This project aims to develop a machine learning model using Support Vector Machine (SVM) for calling Copy Number Variations (CNVs) in human genomes. CNVs, significant in genetic research and medicine, involve segments of the genome that have been either deleted or duplicated. Accurate detection and classification of CNVs are crucial for understanding genetic variations, diagnosing genetic diseases, and advancing personalized medicine.
- Primary Goal: Develop an SVM model to efficiently and accurately identify CNVs from genomic data.

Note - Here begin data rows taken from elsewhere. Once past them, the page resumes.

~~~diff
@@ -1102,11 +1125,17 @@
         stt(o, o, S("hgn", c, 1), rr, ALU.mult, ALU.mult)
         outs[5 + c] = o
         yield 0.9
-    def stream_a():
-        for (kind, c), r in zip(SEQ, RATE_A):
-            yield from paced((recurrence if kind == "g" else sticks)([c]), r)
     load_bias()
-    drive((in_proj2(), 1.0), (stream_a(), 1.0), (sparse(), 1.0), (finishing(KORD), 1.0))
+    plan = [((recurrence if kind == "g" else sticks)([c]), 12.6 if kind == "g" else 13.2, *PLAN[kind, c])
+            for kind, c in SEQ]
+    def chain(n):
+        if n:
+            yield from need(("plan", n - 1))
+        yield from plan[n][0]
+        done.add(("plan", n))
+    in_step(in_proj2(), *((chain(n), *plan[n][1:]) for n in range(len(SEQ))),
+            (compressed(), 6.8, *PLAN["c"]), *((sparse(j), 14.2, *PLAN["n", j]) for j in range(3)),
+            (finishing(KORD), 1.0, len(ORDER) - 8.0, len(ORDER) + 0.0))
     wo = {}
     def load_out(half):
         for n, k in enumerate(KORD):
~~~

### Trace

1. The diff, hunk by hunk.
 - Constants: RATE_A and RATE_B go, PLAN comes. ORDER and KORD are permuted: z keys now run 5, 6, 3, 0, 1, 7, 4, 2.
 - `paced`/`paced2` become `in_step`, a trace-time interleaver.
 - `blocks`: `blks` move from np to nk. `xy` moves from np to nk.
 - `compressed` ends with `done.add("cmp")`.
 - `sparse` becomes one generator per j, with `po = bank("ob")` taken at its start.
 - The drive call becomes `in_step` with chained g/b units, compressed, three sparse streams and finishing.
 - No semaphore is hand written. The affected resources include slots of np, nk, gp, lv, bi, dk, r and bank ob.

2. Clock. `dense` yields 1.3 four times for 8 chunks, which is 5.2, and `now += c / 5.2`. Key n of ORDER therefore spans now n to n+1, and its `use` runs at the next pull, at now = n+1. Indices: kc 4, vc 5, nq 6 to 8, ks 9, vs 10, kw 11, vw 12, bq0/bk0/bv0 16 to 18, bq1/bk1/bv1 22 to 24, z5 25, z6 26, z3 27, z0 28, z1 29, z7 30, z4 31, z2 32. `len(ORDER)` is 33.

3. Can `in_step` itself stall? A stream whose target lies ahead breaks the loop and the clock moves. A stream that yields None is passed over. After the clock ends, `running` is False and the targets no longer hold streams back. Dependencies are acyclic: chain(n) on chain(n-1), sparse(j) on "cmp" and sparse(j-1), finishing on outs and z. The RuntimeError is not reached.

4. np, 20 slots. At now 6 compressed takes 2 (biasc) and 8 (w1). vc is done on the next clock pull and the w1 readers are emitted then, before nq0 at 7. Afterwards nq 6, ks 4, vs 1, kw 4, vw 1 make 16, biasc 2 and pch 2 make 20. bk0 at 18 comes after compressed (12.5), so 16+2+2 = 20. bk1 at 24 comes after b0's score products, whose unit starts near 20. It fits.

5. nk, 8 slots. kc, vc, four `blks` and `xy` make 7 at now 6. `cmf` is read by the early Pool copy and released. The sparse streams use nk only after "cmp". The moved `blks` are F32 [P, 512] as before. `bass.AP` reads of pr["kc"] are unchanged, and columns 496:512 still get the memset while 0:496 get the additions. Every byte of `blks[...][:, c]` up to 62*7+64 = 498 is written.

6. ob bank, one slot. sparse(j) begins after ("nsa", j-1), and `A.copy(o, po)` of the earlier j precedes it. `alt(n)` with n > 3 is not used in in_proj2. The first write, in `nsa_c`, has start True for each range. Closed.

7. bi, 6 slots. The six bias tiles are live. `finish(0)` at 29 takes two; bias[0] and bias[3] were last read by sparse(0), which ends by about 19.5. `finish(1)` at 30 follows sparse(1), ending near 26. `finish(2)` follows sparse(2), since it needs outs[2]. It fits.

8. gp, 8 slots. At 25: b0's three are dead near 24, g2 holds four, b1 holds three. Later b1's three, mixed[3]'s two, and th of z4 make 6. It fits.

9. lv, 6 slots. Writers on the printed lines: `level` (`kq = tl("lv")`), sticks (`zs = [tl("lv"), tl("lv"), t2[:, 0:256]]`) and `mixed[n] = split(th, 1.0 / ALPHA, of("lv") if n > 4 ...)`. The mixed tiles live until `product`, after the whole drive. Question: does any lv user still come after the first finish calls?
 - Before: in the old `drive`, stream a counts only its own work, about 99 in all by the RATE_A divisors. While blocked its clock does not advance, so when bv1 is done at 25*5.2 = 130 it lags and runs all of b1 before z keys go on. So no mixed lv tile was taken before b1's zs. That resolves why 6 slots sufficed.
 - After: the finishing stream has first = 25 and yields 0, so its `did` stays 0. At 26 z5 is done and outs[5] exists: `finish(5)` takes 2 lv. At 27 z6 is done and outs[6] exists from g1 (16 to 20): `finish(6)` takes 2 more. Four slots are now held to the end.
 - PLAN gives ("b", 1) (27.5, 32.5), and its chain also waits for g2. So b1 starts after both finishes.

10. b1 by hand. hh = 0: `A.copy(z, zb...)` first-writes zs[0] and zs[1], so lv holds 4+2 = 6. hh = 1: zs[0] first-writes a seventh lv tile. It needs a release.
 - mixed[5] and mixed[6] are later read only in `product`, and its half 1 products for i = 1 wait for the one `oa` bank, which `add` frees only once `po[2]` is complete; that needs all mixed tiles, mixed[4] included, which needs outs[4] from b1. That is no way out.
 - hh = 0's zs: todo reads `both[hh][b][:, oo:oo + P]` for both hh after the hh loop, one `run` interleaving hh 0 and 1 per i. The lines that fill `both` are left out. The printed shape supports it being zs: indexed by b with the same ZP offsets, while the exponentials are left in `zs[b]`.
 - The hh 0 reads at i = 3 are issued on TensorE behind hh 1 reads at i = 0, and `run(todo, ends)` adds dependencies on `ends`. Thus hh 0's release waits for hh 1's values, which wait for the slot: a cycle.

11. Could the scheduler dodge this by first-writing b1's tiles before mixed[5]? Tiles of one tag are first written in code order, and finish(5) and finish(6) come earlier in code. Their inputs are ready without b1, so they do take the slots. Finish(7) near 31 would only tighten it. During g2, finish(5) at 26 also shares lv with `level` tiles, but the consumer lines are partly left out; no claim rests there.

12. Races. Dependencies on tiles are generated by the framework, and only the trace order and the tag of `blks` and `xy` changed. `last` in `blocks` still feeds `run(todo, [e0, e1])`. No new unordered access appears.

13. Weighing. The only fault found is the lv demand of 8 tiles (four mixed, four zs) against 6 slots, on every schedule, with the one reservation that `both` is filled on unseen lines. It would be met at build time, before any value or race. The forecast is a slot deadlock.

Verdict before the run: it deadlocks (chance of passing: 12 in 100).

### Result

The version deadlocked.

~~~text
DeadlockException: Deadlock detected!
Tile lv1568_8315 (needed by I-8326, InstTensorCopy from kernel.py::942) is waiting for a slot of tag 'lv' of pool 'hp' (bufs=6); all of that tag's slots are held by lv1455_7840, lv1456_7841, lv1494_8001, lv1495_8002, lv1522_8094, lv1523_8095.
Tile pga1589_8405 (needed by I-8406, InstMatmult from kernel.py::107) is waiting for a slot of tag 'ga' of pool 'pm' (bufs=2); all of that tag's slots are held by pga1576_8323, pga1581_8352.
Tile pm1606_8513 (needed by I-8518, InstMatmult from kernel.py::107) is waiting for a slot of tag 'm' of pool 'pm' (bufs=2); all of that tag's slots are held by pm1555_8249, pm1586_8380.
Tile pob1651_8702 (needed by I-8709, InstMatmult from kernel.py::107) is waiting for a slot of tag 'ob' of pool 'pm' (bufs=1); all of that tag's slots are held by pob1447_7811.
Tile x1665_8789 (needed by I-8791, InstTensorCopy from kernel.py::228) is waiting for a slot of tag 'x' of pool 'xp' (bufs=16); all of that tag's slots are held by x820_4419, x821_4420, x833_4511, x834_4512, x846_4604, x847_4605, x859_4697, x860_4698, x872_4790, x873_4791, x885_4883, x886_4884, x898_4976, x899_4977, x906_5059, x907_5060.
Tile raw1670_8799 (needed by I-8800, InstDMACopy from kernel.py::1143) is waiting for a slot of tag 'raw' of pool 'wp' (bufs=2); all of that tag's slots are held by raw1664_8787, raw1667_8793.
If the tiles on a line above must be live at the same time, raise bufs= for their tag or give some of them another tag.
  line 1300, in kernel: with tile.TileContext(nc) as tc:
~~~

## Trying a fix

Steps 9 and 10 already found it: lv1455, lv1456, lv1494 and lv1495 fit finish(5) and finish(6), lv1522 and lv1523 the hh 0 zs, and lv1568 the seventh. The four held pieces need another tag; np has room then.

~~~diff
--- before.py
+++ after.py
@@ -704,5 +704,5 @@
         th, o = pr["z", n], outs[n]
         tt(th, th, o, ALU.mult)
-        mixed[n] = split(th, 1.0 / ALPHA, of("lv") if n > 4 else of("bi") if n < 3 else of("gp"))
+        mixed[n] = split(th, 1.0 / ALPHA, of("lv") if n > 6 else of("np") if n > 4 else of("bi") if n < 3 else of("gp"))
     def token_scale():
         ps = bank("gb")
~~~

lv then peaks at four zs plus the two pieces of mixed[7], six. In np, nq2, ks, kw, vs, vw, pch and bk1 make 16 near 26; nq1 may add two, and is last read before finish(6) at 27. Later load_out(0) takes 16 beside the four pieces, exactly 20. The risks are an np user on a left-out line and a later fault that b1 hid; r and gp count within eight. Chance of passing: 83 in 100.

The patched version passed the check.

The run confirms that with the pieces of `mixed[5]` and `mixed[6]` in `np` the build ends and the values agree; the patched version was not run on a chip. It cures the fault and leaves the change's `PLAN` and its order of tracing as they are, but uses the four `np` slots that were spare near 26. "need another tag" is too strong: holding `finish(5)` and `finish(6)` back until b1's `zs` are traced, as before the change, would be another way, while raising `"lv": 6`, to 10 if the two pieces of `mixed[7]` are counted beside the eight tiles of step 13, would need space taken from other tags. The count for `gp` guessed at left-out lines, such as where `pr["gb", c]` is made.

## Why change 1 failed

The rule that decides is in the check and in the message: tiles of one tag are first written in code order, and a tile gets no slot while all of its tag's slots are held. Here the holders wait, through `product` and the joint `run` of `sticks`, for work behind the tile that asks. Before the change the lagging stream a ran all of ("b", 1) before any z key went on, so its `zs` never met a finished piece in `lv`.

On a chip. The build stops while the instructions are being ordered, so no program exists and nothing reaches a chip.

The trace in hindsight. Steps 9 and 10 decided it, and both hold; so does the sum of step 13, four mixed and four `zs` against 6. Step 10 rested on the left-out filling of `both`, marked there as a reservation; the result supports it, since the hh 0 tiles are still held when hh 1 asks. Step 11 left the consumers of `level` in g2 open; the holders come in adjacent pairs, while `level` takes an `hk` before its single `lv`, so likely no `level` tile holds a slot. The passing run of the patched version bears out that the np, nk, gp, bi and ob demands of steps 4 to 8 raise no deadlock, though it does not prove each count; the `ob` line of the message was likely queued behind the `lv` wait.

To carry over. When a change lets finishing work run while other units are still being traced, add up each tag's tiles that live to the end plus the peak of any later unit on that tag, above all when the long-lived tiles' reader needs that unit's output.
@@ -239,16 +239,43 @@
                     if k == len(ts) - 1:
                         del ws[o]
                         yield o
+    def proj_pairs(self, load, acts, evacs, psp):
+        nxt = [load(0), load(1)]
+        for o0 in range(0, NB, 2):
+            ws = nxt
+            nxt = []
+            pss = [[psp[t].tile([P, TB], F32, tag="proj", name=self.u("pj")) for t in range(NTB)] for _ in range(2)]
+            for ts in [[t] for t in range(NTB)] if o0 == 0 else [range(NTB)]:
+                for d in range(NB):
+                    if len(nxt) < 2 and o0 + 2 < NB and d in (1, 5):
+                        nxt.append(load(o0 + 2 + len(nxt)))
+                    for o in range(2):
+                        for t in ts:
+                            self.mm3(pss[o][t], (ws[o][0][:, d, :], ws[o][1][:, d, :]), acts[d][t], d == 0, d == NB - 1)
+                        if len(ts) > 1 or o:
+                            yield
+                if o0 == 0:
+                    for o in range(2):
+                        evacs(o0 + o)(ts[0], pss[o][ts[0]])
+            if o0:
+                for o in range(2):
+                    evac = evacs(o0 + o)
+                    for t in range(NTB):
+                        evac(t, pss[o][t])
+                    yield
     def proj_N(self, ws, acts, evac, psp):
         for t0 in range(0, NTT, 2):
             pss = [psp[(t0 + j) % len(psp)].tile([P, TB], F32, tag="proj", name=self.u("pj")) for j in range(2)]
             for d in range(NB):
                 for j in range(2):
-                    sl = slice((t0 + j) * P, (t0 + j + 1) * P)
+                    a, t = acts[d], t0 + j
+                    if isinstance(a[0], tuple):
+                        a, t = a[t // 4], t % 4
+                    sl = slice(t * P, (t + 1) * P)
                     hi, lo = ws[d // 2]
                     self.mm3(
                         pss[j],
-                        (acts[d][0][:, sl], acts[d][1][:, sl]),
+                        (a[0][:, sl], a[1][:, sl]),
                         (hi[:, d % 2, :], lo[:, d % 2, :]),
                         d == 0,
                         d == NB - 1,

- Significance: Enhance the understanding of genetic variations and contribute to the field of genetic disorder diagnosis and personalized medicine.
- Performance Criteria: The model must demonstrate high accuracy, precision, recall, and F1-score.
- Data Sources: Genomic markers indicative of CNVs, using 10 genomes from the Human Pangenome Research Consortium.
- Ground Truth: A hidden Markov model based CNV caller (
hmcnc) provided the ground truth set for training. - Initial Processing: Libraries such as
csv,numpy,pandas,matplotlib.pyplot,seaborn, andjoblibwere used for data manipulation and visualization. - Feature Engineering:
- Encoding chromosome numbers and aggregating data for meaningful feature formation.
- Expanding certain columns to capture nuanced information indicative of CNVs.
- Data Transformation:
- Scaling features for optimal SVM performance.
- PCA Visualization: Applied to understand variance in high-dimensional data.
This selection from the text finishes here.